EXERCISE DETAILS:
Below are the records. Retype exactly the lines between the lines holding "K[rows, B2_HIGH:B2_HIGH +" and "low(p * S, 0)", inclusive.

╭──

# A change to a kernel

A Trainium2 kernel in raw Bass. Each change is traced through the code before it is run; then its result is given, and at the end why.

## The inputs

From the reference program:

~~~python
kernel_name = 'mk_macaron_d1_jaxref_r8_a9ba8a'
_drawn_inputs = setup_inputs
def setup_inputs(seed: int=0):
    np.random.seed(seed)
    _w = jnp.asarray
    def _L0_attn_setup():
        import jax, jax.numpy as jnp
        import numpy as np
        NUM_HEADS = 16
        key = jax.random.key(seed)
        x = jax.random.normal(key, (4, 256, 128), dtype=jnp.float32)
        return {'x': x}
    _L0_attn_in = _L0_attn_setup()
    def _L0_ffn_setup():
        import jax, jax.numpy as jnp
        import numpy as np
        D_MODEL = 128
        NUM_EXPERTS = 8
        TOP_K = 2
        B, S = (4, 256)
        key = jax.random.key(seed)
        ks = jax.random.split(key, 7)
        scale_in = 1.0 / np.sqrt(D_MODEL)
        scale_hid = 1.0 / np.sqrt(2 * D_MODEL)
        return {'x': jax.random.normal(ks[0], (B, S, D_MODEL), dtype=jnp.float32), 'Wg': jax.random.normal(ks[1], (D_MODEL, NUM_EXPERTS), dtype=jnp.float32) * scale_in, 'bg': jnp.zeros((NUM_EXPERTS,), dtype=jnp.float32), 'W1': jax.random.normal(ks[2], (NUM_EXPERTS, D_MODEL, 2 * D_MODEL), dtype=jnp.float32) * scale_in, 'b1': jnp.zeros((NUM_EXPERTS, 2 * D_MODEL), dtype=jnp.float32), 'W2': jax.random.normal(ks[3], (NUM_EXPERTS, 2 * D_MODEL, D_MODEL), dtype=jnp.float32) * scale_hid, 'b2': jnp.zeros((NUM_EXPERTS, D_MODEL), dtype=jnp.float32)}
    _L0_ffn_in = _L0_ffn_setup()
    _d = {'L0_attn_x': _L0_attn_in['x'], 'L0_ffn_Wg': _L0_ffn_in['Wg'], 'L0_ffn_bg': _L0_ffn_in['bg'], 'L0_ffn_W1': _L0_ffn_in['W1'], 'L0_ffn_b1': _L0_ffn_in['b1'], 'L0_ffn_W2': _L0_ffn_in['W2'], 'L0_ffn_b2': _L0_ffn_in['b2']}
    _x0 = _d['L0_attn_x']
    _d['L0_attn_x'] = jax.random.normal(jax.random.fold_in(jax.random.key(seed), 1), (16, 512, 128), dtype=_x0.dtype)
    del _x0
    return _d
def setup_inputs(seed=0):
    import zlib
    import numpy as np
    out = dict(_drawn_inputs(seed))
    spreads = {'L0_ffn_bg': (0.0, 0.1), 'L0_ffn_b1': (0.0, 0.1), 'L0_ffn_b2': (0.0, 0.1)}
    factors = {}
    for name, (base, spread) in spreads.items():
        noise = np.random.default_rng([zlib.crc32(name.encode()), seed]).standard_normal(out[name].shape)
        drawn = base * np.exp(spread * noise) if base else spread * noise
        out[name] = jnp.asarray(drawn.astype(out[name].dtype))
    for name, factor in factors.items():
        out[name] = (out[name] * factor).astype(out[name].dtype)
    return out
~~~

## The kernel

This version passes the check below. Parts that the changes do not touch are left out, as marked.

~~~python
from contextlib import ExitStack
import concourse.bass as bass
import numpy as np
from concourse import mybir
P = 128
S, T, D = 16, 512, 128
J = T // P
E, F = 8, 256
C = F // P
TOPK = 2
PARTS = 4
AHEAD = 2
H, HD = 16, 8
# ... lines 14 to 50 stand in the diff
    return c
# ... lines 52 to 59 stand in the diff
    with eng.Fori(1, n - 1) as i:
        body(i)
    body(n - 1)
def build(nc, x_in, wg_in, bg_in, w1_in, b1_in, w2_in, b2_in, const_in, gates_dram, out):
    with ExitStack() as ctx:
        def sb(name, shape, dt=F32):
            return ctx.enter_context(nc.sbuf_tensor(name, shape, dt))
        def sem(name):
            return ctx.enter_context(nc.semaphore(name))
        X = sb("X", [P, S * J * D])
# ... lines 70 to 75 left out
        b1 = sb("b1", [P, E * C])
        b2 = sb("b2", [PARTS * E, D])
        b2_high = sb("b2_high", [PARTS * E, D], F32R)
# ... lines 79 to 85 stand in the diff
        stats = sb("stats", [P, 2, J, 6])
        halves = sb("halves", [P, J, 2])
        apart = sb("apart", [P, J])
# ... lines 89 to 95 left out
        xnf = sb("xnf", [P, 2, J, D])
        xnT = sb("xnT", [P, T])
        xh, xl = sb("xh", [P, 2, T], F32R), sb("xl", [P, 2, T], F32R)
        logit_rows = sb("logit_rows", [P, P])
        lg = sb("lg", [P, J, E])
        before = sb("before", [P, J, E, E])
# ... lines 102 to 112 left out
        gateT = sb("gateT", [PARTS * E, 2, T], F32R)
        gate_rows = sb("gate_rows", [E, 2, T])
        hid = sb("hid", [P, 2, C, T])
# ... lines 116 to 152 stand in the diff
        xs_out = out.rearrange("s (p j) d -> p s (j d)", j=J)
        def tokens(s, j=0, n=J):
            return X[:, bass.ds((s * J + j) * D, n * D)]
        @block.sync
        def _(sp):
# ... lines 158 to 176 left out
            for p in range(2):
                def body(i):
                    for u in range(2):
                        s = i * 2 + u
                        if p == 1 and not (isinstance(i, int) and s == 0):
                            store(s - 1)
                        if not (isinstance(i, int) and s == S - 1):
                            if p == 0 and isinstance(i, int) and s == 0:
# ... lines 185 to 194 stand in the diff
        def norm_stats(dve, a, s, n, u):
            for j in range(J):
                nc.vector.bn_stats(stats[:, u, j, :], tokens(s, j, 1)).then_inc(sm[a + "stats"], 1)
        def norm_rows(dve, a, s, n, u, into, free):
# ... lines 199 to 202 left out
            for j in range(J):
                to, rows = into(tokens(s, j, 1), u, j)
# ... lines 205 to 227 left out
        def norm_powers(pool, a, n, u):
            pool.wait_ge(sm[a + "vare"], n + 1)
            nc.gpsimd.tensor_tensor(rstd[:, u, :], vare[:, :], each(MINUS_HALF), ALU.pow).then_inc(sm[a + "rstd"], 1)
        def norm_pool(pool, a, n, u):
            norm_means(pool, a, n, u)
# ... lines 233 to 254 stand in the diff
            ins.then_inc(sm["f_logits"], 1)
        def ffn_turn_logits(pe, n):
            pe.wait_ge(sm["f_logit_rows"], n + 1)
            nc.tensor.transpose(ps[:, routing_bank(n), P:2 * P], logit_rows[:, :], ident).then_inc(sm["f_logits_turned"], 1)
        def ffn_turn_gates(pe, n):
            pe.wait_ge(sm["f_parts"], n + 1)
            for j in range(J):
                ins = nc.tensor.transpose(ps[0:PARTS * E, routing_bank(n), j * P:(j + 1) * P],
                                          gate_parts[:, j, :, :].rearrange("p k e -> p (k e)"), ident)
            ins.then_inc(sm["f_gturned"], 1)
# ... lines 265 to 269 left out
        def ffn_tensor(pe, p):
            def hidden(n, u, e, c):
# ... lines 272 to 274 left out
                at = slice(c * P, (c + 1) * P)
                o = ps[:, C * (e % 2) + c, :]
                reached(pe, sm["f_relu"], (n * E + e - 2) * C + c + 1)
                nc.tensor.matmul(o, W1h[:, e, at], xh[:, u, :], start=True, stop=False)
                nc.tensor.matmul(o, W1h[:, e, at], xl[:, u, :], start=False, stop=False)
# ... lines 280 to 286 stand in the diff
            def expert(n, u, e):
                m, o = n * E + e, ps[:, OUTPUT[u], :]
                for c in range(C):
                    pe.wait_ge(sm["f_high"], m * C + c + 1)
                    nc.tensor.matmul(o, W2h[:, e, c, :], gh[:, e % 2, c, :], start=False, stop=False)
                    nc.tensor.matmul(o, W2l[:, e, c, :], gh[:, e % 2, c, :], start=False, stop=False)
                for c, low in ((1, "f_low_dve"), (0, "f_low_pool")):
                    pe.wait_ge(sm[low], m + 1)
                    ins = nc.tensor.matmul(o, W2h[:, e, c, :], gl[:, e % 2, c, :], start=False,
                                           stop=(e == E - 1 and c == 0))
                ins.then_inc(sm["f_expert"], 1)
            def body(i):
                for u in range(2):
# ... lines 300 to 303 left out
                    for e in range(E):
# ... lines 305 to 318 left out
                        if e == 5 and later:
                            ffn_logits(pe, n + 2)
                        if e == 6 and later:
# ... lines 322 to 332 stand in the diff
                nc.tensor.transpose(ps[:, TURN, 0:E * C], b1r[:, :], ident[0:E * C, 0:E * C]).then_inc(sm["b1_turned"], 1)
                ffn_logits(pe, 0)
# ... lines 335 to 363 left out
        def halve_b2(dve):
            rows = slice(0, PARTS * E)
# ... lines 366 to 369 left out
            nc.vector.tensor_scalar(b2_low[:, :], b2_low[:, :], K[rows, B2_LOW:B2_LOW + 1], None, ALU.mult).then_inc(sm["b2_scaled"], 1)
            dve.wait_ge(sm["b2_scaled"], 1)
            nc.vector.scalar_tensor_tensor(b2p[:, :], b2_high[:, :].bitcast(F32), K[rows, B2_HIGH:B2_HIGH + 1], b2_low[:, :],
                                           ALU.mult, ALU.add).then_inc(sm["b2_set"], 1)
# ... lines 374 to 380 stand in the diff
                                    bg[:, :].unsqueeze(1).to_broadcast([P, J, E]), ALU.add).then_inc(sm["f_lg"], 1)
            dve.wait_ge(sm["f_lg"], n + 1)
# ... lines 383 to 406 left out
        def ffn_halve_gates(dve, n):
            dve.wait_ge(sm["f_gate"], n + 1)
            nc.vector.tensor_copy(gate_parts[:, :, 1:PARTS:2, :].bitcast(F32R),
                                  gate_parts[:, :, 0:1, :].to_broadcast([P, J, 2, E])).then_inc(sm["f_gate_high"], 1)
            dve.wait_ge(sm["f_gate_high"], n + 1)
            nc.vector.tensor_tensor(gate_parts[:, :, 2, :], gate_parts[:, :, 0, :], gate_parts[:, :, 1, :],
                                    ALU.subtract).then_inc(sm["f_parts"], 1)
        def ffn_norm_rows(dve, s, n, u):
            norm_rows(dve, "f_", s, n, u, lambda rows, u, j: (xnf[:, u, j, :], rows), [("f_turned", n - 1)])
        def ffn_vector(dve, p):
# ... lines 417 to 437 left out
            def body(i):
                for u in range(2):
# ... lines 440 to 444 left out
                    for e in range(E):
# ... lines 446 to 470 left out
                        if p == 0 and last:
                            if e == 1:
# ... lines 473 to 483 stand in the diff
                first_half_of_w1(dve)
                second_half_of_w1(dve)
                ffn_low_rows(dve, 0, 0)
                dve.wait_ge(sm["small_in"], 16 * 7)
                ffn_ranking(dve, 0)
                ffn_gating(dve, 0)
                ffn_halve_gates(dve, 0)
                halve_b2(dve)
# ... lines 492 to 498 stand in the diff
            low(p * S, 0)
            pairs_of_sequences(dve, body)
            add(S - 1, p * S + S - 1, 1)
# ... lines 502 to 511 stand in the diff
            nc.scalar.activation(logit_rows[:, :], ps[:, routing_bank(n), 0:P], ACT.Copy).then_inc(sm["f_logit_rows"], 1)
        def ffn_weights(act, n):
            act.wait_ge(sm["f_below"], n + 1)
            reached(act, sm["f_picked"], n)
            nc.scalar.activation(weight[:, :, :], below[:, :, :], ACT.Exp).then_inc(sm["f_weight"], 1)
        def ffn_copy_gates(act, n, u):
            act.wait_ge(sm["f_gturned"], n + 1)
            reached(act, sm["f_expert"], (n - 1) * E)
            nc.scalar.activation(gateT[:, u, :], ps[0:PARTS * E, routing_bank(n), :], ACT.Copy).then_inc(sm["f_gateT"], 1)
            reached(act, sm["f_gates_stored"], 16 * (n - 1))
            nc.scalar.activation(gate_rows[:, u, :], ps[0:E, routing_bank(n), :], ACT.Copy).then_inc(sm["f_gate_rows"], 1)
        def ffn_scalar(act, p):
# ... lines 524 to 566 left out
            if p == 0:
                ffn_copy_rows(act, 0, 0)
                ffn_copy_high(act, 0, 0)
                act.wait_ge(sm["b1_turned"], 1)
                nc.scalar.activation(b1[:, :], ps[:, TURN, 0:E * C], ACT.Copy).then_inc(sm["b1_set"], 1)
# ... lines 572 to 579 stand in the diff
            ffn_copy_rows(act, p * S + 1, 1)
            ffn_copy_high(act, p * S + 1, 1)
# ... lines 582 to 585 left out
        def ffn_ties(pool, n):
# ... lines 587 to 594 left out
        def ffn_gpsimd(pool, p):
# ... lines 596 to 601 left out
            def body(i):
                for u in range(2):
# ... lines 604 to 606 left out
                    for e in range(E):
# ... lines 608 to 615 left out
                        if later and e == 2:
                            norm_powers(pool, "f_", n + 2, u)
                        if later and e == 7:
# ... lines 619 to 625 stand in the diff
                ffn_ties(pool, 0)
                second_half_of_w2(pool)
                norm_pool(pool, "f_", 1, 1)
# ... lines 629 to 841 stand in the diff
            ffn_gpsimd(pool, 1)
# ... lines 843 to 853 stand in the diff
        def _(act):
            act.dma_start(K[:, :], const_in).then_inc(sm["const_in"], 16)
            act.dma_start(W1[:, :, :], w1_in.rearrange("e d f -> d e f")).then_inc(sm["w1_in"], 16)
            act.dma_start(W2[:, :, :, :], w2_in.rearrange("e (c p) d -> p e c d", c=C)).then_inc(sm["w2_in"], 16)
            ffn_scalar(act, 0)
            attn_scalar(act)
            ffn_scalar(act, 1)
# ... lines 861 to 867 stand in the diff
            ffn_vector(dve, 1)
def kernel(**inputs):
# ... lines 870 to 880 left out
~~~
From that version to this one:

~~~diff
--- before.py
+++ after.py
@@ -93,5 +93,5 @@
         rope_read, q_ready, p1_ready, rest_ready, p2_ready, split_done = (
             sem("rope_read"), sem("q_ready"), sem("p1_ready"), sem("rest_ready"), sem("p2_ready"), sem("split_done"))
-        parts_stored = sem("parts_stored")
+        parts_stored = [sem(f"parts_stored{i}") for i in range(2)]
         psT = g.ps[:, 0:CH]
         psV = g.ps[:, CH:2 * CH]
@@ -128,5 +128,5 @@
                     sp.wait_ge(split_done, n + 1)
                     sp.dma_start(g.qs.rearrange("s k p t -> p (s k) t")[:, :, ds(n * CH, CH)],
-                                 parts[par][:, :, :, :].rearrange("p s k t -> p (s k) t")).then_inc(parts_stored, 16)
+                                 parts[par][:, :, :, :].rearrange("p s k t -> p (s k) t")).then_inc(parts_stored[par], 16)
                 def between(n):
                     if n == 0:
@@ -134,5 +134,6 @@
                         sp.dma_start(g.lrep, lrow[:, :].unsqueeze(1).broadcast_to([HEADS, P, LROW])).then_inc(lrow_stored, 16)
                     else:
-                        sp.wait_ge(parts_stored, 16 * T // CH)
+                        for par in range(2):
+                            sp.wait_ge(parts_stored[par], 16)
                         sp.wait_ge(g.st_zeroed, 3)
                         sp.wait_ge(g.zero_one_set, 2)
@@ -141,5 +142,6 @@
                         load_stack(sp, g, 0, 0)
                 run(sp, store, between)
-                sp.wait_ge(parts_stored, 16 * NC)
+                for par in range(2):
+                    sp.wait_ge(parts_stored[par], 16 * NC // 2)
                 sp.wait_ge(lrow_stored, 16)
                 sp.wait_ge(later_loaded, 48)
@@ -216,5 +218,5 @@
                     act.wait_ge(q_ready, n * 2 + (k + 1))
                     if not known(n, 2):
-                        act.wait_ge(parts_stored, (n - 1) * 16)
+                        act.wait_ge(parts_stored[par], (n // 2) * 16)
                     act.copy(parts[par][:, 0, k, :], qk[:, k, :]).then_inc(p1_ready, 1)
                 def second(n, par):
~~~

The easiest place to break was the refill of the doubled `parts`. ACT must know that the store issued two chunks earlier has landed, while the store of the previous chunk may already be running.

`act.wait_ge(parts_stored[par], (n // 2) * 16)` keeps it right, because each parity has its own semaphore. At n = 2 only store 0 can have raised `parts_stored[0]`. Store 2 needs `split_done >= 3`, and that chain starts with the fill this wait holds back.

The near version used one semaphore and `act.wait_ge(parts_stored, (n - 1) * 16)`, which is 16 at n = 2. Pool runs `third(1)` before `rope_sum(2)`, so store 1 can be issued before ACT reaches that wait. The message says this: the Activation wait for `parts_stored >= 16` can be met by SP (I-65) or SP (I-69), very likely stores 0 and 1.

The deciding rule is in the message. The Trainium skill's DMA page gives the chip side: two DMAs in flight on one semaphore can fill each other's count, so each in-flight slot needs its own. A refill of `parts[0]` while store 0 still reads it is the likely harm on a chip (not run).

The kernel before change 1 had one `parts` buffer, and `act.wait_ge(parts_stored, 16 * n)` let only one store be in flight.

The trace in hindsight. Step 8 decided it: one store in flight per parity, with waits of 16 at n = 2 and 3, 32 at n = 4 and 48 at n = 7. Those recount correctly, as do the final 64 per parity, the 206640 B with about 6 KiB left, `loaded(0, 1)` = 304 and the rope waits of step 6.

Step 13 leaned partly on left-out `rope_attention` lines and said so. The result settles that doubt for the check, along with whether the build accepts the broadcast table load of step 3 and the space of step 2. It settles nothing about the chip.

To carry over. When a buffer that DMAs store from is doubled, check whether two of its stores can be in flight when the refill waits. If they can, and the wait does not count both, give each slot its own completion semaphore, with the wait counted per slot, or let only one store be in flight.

╰──

REPLY:
            nc.vector.scalar_tensor_tensor(b2p[:, :], b2_high[:, :].bitcast(F32), K[rows, B2_HIGH:B2_HIGH + 1], b2_low[:, :],
                                           ALU.mult, ALU.add).then_inc(sm["b2_set"], 1)
# ... lines 374 to 380 stand in the diff
                                    bg[:, :].unsqueeze(1).to_broadcast([P, J, E]), ALU.add).then_inc(sm["f_lg"], 1)
            dve.wait_ge(sm["f_lg"], n + 1)
# ... lines 383 to 406 left out
        def ffn_halve_gates(dve, n):
            dve.wait_ge(sm["f_gate"], n + 1)
            nc.vector.tensor_copy(gate_parts[:, :, 1:PARTS:2, :].bitcast(F32R),
                                  gate_parts[:, :, 0:1, :].to_broadcast([P, J, 2, E])).then_inc(sm["f_gate_high"], 1)
            dve.wait_ge(sm["f_gate_high"], n + 1)
            nc.vector.tensor_tensor(gate_parts[:, :, 2, :], gate_parts[:, :, 0, :], gate_parts[:, :, 1, :],
                                    ALU.subtract).then_inc(sm["f_parts"], 1)
        def ffn_norm_rows(dve, s, n, u):
            norm_rows(dve, "f_", s, n, u, lambda rows, u, j: (xnf[:, u, j, :], rows), [("f_turned", n - 1)])
        def ffn_vector(dve, p):
# ... lines 417 to 437 left out
            def body(i):
                for u in range(2):
# ... lines 440 to 444 left out
                    for e in range(E):
# ... lines 446 to 470 left out
                        if p == 0 and last:
                            if e == 1:
# ... lines 473 to 483 stand in the diff
                first_half_of_w1(dve)
                second_half_of_w1(dve)
                ffn_low_rows(dve, 0, 0)
                dve.wait_ge(sm["small_in"], 16 * 7)
                ffn_ranking(dve, 0)
                ffn_gating(dve, 0)
                ffn_halve_gates(dve, 0)
                halve_b2(dve)
# ... lines 492 to 498 stand in the diff
            low(p * S, 0)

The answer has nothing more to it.